Di sisi lain, lampu merah menjadi pengingat bahwa hidup memiliki ritmenya sendiri. Tidak semua hal bisa dipaksakan berjalan cepat. Ada waktu untuk berhenti, ada waktu untuk berjalan. Ritme ini tidak hanya berlaku dalam lalu lintas, tetapi juga dalam kehidupan. Seperti yang diungkapkan oleh penulis Jepang Haruki Murakami dalam What I Talk About When I Talk About Running, “Hidup adalah perjalanan panjang, dan penting untuk menemukan ritme yang sesuai dengan diri kita.”
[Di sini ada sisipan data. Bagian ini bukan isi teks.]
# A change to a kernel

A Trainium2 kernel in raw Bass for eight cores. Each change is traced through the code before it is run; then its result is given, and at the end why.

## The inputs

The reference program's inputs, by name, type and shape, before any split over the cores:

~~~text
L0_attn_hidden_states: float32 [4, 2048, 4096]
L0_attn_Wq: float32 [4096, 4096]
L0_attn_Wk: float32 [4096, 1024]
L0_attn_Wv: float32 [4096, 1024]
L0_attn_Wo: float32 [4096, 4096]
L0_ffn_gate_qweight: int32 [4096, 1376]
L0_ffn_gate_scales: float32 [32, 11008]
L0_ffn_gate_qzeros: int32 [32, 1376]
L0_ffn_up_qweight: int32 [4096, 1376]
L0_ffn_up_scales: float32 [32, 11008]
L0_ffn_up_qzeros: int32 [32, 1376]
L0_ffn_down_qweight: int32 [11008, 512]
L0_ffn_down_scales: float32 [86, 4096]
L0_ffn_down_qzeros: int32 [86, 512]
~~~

Refleksi sederhana di lampu merah ini juga membawa saya pada pemikiran tentang keberlanjutan. Di tengah deru kendaraan dan polusi yang memenuhi udara, ada ironi dalam cara kita yang terus memacu teknologi tanpa memberi jeda pada alam. Lampu merah, meskipun kecil, adalah salah satu bentuk pengendalian terhadap kekacauan. Ia memberi ruang agar semuanya berjalan lebih tertib. Dalam skala yang lebih besar, jeda seperti ini penting untuk menjaga keseimbangan alam dan kehidupan manusia.
Ketika lampu hijau akhirnya menyala, saya melanjutkan perjalanan dengan perasaan yang berbeda. Lampu merah yang sering dianggap sebagai penghambat justru mengajarkan bahwa hidup bukan hanya tentang mencapai tujuan, tetapi juga tentang bagaimana kita menjalani setiap momennya. Waktu yang dihabiskan menunggu tidak sia-sia jika kita tahu bagaimana menghargainya.
Dalam perjalanan hidup, mungkin ada baiknya kita sesekali berhenti, seperti di lampu merah. Menatap angka yang menurun di penghitung waktu dan merenungkan arti dari setiap detik yang berlalu. Karena pada akhirnya, hidup tidak hanya tentang apa yang kita kejar, tetapi juga tentang apa yang kita alami di sepanjang jalan.